Norwegian politician

Hieronymus Heyerdahl (5 May 1867 - 13 January 1959) was a Norwegian lawyer, administrator and politician for the Conservative Party. He served as mayor of Oslo and was associated with the development of the new Oslo City Hall.

==Personal life==
Heyerdahl was born at Fredrikstad in Østfold, Norway. His parents were Hieronymus Heyerdahl (1832–1876) and Henriette Sophie Schou (1839-1929). He was the grandson of Hieronymus Heyerdahl (1773–1847) who had served at the Norwegian Constituent Assembly in 1814. He married Anna Wilhelmine Weidemann (1869–1956) in 1893.

==Career==
Heyerdahl moved to Kristiania (now Oslo) in 1877. He entered the law school at Gjertsens skole in 1884 and earned his cand.jur. in 1889. He opened his own practice as an attorney in 1891 and became a High Court attorney (høyesterettsadvokat) in 1895.

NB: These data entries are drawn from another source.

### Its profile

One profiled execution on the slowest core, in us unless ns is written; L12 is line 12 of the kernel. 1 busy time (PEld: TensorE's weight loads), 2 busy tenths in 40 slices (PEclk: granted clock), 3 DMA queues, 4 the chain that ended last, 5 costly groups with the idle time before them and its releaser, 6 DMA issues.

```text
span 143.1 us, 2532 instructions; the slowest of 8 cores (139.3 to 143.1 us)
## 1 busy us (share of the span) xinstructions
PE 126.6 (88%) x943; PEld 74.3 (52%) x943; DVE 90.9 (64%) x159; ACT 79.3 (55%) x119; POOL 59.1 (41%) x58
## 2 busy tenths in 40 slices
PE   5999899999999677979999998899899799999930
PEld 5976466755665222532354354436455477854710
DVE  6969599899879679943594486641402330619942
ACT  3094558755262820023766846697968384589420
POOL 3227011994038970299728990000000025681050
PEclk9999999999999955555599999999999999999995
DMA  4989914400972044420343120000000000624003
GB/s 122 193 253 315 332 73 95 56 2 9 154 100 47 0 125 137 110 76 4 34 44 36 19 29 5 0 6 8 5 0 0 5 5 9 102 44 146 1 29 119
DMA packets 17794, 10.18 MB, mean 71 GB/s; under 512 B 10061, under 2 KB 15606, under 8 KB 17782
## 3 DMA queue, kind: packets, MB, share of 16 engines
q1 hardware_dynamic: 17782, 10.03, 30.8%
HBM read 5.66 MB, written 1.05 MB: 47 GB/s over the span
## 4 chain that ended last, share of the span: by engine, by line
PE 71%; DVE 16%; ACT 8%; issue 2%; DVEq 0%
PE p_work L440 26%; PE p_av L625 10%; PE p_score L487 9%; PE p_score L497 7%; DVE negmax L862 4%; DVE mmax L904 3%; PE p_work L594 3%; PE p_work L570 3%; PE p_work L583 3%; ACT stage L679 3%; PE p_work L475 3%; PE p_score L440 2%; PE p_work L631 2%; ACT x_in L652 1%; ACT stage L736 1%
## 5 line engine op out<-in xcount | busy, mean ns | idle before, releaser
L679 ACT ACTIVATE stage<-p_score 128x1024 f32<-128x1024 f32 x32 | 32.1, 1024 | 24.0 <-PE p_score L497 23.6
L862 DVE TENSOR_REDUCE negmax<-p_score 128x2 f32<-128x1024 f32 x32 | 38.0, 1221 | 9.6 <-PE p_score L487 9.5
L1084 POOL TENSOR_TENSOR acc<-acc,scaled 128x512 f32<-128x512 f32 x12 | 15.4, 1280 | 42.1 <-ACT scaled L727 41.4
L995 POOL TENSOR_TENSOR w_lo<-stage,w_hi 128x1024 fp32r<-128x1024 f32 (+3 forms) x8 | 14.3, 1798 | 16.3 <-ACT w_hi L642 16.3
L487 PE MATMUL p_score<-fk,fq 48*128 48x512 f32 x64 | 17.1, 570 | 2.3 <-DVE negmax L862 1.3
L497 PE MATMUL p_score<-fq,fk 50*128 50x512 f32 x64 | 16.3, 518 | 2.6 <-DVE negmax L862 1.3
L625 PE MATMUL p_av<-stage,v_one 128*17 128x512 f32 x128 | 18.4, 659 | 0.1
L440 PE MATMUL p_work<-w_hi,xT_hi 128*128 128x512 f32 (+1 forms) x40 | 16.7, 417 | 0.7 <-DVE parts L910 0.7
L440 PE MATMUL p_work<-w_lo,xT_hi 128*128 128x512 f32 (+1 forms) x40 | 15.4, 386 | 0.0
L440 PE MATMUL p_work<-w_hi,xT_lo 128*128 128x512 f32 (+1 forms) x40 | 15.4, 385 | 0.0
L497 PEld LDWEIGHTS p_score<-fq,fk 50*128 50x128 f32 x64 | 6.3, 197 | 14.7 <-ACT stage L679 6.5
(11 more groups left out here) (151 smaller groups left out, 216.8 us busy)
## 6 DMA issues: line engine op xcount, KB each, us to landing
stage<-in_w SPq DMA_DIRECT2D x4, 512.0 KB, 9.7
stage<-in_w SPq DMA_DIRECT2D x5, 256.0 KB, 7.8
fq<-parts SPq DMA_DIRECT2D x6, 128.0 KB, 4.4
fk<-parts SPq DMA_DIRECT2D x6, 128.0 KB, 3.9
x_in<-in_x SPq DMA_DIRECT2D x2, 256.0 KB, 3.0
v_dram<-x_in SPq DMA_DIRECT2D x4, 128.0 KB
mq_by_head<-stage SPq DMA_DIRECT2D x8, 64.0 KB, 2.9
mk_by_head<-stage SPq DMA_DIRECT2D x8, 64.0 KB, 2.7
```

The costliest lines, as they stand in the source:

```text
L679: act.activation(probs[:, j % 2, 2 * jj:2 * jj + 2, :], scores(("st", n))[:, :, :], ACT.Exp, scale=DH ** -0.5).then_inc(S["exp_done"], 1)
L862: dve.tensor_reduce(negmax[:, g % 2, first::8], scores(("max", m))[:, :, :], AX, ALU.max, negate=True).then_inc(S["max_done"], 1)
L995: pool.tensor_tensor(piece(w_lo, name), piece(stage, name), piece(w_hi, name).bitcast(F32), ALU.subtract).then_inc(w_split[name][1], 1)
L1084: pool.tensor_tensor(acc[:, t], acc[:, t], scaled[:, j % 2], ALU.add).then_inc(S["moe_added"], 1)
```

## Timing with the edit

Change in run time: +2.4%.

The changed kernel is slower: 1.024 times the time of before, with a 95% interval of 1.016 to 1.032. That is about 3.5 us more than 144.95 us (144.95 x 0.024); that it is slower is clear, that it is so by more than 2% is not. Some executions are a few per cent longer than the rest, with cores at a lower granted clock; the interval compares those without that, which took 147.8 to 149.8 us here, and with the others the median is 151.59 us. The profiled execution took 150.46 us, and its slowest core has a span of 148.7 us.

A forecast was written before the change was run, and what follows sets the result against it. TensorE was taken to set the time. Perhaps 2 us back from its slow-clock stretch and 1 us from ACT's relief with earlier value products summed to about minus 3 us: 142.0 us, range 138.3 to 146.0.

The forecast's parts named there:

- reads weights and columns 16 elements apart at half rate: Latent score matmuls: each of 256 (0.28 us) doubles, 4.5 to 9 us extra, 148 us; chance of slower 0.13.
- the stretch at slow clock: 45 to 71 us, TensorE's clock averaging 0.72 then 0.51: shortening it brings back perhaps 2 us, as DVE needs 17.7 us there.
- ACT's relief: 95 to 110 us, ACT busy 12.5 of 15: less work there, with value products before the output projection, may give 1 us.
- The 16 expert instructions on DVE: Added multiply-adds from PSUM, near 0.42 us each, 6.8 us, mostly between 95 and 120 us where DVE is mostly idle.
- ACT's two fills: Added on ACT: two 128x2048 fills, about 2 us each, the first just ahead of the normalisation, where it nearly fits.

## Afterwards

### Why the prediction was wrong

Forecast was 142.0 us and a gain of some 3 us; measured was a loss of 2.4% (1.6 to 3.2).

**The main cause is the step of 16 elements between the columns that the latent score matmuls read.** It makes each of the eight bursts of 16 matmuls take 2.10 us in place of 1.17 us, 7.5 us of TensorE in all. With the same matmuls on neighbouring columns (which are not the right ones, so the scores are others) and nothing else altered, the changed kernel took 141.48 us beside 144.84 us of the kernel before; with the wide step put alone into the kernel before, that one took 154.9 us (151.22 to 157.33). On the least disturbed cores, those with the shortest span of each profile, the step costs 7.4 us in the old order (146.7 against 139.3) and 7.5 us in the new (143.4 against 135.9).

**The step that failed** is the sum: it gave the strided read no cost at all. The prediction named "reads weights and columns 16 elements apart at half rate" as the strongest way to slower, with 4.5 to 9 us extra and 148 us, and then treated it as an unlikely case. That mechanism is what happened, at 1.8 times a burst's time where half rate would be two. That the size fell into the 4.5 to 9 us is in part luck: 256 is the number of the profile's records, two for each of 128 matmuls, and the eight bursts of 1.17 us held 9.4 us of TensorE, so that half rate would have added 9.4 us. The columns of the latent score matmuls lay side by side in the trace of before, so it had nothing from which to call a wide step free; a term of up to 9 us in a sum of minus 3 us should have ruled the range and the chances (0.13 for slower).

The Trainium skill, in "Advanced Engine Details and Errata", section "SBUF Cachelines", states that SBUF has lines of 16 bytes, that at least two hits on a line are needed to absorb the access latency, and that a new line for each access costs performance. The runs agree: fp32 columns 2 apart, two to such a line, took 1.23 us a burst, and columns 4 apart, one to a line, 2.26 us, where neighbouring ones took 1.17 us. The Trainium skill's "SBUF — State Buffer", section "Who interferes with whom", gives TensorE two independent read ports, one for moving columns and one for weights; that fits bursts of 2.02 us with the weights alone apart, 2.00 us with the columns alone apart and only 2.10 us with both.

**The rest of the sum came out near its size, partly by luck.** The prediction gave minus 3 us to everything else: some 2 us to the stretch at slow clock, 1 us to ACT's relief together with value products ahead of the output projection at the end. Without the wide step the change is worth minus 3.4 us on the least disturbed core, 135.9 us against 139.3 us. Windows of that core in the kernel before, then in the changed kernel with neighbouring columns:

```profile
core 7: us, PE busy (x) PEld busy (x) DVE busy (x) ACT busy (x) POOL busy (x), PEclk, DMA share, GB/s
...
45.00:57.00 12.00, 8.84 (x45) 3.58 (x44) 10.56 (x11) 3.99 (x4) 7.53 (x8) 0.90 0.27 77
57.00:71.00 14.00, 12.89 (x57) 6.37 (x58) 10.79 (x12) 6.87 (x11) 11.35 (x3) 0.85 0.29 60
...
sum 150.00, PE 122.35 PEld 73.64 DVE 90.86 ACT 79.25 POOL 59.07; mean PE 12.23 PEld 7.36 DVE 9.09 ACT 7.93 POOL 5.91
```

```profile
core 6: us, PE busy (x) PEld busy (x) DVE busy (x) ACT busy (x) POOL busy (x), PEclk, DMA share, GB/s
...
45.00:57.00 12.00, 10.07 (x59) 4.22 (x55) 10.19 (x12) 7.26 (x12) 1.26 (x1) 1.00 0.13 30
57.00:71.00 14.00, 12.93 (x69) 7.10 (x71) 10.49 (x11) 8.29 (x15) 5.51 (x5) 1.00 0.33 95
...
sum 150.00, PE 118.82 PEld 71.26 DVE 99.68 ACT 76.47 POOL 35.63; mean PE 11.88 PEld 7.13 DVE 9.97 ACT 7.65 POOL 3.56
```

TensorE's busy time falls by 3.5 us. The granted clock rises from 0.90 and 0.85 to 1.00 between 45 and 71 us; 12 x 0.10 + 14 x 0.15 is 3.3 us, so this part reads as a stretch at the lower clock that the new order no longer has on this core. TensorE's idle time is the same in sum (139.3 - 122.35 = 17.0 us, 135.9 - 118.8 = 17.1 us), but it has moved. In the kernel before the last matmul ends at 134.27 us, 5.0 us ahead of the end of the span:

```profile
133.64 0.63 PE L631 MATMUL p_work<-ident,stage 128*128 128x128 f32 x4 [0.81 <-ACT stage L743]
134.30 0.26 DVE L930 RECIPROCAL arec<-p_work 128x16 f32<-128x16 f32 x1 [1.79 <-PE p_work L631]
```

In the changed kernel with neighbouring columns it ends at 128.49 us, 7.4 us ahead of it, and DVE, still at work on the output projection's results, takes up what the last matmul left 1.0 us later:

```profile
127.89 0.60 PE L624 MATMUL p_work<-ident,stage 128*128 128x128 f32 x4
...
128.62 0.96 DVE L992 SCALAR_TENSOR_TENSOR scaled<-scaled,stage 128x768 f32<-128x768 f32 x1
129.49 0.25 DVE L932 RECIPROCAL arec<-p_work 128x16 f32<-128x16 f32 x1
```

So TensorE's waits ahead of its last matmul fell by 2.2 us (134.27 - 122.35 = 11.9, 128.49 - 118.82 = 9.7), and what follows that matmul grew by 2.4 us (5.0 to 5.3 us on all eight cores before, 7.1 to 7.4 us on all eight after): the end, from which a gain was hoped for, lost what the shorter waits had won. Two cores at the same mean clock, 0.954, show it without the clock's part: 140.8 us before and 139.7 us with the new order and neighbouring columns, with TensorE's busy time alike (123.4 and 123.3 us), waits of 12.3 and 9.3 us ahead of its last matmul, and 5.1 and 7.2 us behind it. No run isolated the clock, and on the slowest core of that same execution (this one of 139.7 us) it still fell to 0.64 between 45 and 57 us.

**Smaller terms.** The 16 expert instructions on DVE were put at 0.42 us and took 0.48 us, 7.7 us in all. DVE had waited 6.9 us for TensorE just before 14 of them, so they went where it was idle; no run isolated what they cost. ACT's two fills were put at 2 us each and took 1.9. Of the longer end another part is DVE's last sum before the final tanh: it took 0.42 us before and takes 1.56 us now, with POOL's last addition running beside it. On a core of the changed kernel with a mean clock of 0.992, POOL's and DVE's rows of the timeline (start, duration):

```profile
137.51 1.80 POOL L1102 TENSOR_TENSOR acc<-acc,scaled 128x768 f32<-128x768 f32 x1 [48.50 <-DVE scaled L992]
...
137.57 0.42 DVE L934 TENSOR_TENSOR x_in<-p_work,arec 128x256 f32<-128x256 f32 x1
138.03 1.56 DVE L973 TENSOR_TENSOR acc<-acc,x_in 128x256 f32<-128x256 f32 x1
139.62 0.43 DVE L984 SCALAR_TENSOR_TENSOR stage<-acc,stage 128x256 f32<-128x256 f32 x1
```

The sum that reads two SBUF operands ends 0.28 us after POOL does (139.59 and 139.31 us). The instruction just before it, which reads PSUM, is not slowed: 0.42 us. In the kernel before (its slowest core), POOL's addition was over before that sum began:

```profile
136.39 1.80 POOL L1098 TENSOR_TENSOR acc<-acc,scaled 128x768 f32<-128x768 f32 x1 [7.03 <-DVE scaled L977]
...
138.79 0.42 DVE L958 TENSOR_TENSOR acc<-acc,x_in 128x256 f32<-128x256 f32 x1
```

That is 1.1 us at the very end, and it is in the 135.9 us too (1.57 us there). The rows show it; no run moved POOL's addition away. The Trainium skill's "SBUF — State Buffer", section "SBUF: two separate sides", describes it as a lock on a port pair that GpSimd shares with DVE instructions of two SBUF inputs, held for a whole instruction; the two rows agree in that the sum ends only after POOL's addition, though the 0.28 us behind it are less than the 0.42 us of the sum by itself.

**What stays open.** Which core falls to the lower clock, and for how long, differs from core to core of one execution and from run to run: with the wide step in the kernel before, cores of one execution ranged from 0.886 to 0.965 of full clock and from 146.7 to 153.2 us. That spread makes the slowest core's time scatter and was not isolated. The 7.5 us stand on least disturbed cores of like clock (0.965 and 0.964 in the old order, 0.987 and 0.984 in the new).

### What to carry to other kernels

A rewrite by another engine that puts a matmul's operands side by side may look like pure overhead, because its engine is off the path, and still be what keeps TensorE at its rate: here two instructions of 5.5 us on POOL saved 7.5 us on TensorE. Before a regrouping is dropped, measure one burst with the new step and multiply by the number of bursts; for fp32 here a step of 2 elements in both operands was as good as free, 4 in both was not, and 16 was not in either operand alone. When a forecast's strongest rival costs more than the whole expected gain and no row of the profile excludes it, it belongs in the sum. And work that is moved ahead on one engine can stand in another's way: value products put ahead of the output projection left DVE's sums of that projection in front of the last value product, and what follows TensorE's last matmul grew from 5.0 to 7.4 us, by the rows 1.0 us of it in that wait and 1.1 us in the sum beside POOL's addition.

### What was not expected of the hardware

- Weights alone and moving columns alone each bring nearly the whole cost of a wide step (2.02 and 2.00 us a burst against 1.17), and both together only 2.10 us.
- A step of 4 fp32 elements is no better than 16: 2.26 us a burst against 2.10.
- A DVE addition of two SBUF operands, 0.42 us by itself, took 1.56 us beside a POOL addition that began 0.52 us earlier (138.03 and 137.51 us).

He served on the City Council 1911–19 and 1923–25 and as mayor of Oslo from 1911 to 1914. At the end of his term in office, he developed the plans to build a new Oslo City Hall (Oslo rådhus). Heyerdahl launched the fundraising campaign for a new Oslo City Hall in 1914. Construction started during September 1931 and officially the facility opened in May 1950.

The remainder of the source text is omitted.